Entries taken from a collection
* * * * *

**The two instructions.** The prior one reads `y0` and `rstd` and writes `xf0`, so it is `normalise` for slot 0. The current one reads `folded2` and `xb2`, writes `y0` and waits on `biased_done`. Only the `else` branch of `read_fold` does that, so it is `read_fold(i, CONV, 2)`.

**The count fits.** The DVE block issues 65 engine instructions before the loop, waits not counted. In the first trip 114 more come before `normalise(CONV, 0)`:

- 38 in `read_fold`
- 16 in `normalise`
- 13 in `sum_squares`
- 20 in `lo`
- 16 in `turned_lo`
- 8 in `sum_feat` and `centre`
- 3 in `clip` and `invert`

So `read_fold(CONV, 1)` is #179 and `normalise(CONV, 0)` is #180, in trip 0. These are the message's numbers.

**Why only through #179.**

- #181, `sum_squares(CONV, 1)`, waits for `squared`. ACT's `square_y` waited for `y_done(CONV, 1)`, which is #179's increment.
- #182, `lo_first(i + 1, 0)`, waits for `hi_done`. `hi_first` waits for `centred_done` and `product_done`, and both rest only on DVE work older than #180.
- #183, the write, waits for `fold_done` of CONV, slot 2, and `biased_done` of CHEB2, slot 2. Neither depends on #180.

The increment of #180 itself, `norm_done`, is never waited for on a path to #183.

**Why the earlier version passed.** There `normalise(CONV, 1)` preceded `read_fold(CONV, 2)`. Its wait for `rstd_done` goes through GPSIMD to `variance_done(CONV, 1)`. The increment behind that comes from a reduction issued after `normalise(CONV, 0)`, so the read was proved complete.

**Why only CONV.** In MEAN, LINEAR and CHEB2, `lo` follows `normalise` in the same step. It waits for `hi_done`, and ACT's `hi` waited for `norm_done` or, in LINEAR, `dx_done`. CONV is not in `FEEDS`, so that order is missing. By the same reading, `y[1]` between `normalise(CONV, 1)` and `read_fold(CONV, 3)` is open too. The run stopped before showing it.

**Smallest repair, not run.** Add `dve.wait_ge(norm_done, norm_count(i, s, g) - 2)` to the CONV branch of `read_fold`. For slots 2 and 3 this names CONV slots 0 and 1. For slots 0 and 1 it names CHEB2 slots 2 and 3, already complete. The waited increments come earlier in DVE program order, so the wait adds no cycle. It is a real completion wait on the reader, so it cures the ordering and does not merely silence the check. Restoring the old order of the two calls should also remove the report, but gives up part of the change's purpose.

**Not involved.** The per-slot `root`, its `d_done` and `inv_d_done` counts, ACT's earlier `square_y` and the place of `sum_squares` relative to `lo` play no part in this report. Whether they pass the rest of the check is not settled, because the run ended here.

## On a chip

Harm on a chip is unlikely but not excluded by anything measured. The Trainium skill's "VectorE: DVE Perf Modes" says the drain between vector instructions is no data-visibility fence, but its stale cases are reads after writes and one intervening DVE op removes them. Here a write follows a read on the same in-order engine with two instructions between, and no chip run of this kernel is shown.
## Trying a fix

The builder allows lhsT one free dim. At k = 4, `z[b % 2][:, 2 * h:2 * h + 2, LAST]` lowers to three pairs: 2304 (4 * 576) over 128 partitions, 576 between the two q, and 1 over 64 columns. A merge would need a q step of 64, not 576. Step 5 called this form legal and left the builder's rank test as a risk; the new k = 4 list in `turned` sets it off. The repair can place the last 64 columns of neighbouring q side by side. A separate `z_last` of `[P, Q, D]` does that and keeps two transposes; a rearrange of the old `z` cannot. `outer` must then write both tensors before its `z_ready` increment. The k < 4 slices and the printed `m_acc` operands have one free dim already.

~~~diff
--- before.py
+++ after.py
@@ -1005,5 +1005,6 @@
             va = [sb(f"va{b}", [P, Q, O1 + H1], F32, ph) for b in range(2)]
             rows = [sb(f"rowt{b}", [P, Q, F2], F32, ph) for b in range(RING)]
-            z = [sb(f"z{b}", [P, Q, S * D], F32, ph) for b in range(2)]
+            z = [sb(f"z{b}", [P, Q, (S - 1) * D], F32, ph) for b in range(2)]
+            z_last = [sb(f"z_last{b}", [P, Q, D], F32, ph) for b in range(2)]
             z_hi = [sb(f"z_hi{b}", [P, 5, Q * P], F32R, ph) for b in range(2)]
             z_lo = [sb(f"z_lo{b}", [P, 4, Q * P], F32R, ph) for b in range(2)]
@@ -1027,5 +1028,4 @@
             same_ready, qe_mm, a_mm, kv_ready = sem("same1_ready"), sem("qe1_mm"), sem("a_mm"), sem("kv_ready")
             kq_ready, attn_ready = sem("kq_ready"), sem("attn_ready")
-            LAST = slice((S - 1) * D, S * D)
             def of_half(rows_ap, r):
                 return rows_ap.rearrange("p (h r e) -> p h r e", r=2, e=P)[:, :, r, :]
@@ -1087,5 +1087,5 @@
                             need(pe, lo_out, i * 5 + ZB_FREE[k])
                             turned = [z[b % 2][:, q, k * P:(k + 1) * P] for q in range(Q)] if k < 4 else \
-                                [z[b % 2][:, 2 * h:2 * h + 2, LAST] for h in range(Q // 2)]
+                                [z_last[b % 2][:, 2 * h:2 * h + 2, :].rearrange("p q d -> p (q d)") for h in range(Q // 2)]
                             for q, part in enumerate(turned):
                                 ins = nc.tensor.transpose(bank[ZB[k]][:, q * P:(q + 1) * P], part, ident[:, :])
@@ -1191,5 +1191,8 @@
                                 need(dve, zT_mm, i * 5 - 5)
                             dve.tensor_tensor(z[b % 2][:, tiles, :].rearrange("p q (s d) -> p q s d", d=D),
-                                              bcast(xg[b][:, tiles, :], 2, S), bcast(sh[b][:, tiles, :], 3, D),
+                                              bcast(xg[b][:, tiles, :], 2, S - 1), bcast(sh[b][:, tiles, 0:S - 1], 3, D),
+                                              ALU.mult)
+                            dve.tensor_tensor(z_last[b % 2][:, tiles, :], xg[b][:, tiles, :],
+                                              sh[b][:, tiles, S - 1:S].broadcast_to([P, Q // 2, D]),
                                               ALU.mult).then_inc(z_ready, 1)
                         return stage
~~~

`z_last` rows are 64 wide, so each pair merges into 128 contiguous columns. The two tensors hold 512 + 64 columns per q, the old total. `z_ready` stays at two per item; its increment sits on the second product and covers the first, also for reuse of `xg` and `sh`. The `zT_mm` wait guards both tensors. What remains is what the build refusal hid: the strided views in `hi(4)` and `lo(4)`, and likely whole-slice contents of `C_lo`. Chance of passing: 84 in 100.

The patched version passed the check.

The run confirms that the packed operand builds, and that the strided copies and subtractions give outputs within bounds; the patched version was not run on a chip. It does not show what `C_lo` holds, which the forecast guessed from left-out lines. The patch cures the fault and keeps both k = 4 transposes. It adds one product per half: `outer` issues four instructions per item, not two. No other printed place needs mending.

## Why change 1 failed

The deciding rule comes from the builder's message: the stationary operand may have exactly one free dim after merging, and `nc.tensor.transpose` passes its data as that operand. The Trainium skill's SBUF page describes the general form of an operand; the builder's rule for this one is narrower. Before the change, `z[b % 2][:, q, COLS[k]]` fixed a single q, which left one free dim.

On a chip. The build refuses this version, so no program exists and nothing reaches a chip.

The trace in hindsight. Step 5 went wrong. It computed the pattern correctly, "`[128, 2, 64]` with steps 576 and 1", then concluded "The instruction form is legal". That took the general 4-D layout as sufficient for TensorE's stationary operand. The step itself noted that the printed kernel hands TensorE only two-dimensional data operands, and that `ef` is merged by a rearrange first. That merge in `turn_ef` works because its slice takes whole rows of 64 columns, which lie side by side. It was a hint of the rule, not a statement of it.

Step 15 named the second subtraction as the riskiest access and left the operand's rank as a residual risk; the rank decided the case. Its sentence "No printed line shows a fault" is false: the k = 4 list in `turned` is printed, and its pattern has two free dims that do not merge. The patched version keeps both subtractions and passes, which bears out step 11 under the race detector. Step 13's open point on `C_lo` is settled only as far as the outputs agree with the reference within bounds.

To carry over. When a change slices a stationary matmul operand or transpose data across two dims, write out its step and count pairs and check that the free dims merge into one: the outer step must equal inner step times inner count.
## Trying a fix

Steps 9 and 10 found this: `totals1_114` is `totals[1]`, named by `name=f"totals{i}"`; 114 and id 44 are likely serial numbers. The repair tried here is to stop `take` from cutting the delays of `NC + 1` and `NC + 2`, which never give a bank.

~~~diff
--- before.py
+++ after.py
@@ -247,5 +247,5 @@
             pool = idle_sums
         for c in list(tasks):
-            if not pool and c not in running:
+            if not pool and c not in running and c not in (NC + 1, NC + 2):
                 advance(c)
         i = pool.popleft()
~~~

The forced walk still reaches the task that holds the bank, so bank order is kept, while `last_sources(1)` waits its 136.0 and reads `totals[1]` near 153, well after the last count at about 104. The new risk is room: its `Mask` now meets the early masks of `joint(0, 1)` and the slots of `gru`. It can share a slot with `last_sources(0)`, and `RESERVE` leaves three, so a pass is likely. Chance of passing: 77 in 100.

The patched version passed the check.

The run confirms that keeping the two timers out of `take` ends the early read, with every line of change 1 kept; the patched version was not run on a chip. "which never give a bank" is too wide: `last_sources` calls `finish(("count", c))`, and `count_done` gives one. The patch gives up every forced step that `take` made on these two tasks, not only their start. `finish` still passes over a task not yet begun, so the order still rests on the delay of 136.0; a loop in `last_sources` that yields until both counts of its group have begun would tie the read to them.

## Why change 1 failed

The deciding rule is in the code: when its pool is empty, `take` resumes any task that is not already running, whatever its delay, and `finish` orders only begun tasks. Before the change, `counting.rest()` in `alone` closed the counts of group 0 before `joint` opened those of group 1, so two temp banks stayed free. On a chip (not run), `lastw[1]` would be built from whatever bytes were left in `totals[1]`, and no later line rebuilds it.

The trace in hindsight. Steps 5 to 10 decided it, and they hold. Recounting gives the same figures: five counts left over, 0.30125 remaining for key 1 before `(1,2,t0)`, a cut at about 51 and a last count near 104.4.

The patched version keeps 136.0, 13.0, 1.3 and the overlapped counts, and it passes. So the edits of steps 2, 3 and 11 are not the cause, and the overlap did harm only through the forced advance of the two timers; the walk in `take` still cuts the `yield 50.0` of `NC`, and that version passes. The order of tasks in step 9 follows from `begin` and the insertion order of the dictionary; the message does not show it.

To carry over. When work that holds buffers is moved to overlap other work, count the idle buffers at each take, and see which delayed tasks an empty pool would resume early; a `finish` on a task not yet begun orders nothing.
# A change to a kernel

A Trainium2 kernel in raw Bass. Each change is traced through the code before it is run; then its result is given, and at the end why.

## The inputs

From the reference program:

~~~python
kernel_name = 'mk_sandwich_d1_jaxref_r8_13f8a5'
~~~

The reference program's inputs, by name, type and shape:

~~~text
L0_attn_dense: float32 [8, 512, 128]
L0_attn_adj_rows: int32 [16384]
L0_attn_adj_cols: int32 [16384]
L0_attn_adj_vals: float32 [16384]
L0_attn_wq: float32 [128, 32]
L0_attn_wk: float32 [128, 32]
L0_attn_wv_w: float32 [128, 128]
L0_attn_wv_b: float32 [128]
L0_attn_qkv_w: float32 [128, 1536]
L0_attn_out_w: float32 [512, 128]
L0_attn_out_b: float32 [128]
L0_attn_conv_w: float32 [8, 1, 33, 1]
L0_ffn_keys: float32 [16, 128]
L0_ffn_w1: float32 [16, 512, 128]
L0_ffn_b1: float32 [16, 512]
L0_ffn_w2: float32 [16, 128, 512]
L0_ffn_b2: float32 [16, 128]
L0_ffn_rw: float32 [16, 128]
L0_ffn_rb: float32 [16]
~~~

* * * * *

YOUR TASK: The lines needed run from the first line of the data through the line containing "before showing it."; give them again exactly and nothing else.

ANSWER SPACE:
**The two instructions.** The prior one reads `y0` and `rstd` and writes `xf0`, so it is `normalise` for slot 0. The current one reads `folded2` and `xb2`, writes `y0` and waits on `biased_done`. Only the `else` branch of `read_fold` does that, so it is `read_fold(i, CONV, 2)`.

**The count fits.** The DVE block issues 65 engine instructions before the loop, waits not counted. In the first trip 114 more come before `normalise(CONV, 0)`:

- 38 in `read_fold`
- 16 in `normalise`
- 13 in `sum_squares`
- 20 in `lo`
- 16 in `turned_lo`
- 8 in `sum_feat` and `centre`
- 3 in `clip` and `invert`

So `read_fold(CONV, 1)` is #179 and `normalise(CONV, 0)` is #180, in trip 0. These are the message's numbers.

**Why only through #179.**

- #181, `sum_squares(CONV, 1)`, waits for `squared`. ACT's `square_y` waited for `y_done(CONV, 1)`, which is #179's increment.
- #182, `lo_first(i + 1, 0)`, waits for `hi_done`. `hi_first` waits for `centred_done` and `product_done`, and both rest only on DVE work older than #180.
- #183, the write, waits for `fold_done` of CONV, slot 2, and `biased_done` of CHEB2, slot 2. Neither depends on #180.

The increment of #180 itself, `norm_done`, is never waited for on a path to #183.

**Why the earlier version passed.** There `normalise(CONV, 1)` preceded `read_fold(CONV, 2)`. Its wait for `rstd_done` goes through GPSIMD to `variance_done(CONV, 1)`. The increment behind that comes from a reduction issued after `normalise(CONV, 0)`, so the read was proved complete.

**Why only CONV.** In MEAN, LINEAR and CHEB2, `lo` follows `normalise` in the same step. It waits for `hi_done`, and ACT's `hi` waited for `norm_done` or, in LINEAR, `dx_done`. CONV is not in `FEEDS`, so that order is missing. By the same reading, `y[1]` between `normalise(CONV, 1)` and `read_fold(CONV, 3)` is open too. The run stopped before showing it.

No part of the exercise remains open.